**YOUR TASK**
Go through the entries below and pick out every line with "splits".

Records from a data collection:
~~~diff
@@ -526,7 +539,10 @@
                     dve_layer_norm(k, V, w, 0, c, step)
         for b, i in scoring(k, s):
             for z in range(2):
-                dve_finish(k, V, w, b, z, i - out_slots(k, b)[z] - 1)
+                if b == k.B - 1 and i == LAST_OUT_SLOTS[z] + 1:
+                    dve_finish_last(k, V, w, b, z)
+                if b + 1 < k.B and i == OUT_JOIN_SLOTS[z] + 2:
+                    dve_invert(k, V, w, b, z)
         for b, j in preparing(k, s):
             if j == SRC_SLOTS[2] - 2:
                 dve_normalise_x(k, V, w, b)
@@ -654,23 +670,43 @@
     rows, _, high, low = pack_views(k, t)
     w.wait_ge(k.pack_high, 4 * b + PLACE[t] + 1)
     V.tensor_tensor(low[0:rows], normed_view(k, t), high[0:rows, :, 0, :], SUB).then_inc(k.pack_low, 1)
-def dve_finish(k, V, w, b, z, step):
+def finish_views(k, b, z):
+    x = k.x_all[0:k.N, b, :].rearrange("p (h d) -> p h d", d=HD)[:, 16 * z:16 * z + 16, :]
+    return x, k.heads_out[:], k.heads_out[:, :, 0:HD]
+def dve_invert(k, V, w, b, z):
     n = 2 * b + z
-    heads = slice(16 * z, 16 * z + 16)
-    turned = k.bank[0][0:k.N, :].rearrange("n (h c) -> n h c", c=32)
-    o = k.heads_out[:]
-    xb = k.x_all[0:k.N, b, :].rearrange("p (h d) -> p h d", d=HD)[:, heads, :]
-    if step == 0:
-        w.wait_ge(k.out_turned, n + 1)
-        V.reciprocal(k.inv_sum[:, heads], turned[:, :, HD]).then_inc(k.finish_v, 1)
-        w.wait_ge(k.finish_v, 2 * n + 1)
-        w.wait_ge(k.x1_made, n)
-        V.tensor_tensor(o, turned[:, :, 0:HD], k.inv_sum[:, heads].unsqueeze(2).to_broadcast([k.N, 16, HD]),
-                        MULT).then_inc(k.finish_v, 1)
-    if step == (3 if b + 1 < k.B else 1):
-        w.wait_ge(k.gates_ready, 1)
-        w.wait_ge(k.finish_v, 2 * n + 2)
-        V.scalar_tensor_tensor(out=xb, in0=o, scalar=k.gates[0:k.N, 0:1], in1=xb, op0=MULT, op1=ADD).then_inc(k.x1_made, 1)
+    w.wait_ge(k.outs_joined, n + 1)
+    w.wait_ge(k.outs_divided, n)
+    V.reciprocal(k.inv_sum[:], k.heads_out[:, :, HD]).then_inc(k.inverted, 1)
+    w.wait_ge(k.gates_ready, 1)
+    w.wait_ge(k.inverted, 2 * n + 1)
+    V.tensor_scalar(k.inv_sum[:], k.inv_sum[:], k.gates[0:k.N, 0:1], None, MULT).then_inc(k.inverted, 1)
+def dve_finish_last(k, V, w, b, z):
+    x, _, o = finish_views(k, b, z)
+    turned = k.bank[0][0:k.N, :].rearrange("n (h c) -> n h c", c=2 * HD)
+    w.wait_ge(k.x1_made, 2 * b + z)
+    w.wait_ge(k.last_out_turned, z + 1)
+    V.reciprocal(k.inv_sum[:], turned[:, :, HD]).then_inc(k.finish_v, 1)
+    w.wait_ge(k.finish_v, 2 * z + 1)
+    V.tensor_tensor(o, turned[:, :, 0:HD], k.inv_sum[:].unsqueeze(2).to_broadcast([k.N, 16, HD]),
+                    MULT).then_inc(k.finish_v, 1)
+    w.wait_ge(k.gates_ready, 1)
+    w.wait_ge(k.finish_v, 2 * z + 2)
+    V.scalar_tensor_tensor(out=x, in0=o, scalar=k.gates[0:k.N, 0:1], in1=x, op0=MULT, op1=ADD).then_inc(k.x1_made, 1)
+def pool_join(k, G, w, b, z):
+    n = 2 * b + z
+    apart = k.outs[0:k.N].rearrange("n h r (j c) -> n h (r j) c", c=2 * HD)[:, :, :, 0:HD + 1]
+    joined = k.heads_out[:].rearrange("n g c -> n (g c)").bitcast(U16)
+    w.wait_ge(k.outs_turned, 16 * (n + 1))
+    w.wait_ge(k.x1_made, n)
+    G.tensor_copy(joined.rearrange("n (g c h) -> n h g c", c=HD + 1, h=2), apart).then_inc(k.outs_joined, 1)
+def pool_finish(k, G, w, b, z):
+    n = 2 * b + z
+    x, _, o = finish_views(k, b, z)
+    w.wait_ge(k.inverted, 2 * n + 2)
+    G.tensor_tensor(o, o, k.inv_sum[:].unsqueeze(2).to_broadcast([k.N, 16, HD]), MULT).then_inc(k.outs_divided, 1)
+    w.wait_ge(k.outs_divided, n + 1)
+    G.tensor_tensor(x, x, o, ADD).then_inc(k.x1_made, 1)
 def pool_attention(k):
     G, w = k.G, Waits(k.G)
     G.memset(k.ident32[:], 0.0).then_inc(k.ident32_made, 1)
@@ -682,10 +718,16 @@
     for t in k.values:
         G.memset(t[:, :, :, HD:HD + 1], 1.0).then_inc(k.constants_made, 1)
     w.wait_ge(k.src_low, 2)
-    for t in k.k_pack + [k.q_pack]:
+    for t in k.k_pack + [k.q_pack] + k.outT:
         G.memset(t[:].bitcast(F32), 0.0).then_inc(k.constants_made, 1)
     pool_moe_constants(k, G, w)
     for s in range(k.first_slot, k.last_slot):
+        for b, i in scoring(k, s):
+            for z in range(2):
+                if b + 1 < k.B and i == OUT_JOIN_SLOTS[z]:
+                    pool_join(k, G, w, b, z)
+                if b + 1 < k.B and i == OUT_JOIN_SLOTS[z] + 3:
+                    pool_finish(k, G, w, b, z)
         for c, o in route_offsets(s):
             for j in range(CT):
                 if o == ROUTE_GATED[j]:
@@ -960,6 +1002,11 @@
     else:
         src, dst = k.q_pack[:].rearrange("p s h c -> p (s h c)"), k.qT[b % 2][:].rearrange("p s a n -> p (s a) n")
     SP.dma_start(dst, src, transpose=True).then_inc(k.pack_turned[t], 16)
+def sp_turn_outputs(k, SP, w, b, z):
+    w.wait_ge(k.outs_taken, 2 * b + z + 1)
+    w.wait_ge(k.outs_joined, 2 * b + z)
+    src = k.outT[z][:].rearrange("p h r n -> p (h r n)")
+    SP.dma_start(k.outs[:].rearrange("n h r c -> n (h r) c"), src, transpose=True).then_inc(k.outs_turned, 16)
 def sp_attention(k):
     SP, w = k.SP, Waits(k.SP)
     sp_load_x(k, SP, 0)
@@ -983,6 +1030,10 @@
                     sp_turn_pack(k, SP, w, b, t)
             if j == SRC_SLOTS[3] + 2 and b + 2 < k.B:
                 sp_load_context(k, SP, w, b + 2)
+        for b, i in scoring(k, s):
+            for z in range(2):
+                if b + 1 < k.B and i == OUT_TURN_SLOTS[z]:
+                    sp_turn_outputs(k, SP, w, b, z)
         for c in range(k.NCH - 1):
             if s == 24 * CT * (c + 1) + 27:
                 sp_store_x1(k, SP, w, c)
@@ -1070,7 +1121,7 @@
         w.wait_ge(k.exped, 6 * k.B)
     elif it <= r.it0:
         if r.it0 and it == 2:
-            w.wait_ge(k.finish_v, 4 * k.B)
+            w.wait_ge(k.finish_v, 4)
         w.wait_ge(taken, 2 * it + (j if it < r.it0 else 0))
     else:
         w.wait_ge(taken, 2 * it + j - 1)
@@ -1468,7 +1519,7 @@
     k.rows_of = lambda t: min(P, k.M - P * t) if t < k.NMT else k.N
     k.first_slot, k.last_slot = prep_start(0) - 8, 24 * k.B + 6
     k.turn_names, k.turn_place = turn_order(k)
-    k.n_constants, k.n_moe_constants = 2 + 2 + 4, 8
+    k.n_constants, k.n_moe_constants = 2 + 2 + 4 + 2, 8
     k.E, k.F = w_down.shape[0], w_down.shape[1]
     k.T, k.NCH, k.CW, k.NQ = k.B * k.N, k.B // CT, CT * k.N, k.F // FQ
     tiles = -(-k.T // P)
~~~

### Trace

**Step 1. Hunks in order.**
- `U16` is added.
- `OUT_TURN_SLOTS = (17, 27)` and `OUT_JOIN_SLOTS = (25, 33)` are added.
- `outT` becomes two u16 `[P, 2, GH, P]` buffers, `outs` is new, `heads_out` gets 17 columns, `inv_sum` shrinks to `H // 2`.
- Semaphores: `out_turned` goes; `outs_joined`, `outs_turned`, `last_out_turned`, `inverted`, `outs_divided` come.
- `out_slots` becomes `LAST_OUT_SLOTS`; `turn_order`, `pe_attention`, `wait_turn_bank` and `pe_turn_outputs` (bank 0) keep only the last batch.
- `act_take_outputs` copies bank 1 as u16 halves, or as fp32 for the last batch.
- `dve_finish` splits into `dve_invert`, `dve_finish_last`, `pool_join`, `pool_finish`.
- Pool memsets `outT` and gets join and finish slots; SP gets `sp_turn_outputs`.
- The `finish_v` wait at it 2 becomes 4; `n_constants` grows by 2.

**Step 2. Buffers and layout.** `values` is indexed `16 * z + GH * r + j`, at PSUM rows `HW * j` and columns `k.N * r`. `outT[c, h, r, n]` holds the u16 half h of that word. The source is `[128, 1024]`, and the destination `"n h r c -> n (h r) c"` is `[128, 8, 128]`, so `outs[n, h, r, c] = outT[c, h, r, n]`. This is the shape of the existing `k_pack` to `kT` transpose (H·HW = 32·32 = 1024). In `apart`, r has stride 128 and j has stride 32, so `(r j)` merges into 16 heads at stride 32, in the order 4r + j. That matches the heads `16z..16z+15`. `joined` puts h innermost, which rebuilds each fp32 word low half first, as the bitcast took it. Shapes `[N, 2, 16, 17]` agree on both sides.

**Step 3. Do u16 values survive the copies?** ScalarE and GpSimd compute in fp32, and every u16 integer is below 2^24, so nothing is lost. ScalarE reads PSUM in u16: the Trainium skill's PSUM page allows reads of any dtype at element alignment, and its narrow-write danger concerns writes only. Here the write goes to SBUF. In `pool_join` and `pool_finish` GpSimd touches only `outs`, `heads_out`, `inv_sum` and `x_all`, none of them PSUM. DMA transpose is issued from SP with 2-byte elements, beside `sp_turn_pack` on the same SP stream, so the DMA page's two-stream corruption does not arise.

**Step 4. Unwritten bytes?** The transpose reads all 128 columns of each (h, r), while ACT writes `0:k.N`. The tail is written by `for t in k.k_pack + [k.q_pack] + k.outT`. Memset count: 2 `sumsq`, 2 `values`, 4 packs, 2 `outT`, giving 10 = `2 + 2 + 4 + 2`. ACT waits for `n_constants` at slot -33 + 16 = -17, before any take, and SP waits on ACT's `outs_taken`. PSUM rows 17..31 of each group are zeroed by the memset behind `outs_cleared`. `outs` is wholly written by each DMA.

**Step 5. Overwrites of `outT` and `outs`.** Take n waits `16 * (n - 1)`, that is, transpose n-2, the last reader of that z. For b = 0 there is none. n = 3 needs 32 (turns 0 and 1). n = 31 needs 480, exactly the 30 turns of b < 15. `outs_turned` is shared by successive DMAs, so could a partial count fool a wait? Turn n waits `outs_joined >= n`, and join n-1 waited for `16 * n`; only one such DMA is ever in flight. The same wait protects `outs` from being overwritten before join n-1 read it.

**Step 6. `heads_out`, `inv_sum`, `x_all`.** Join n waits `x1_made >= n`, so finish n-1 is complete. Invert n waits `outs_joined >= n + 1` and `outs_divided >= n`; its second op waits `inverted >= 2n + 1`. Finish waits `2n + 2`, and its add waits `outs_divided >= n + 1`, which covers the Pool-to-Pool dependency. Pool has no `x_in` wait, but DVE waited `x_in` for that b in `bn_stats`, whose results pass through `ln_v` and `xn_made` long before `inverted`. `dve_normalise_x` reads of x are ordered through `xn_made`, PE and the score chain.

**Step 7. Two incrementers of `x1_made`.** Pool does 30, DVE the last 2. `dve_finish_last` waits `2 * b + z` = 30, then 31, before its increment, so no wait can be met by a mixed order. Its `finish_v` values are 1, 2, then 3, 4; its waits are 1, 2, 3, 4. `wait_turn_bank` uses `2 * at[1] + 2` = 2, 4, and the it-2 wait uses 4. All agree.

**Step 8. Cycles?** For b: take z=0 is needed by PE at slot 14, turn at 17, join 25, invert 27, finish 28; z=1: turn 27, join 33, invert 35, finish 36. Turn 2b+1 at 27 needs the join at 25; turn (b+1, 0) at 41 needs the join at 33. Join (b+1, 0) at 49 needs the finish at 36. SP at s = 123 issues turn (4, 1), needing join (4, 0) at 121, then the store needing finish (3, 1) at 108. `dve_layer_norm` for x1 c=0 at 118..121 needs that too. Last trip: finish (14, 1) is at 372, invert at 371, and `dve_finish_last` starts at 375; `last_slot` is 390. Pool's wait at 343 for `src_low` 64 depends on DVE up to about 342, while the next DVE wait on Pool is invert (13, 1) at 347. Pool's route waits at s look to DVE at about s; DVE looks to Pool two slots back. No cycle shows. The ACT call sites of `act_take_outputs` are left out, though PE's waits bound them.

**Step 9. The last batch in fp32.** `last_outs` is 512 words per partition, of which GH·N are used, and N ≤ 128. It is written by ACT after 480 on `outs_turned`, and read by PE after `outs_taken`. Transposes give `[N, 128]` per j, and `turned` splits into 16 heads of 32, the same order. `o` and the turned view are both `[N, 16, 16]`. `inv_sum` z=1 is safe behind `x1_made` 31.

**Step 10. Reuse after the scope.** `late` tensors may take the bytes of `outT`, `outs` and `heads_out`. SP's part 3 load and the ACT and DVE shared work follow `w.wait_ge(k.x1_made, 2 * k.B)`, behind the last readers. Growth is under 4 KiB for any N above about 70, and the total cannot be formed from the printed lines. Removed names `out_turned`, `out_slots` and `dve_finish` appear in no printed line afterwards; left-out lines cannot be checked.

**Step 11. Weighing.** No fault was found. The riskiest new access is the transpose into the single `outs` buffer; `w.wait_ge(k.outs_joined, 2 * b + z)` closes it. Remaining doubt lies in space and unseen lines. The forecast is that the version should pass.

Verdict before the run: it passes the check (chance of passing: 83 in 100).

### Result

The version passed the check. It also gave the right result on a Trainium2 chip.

**FINISHED TASK**
- `dve_finish` splits into `dve_invert`, `dve_finish_last`, `pool_join`, `pool_finish`.
**Step 9. The last batch in fp32.** `last_outs` is 512 words per partition, of which GH·N are used, and N ≤ 128. It is written by ACT after 480 on `outs_turned`, and read by PE after `outs_taken`. Transposes give `[N, 128]` per j, and `turned` splits into 16 heads of 32, the same order. `o` and the turned view are both `[N, 16, 16]`. `inv_sum` z=1 is safe behind `x1_made` 31.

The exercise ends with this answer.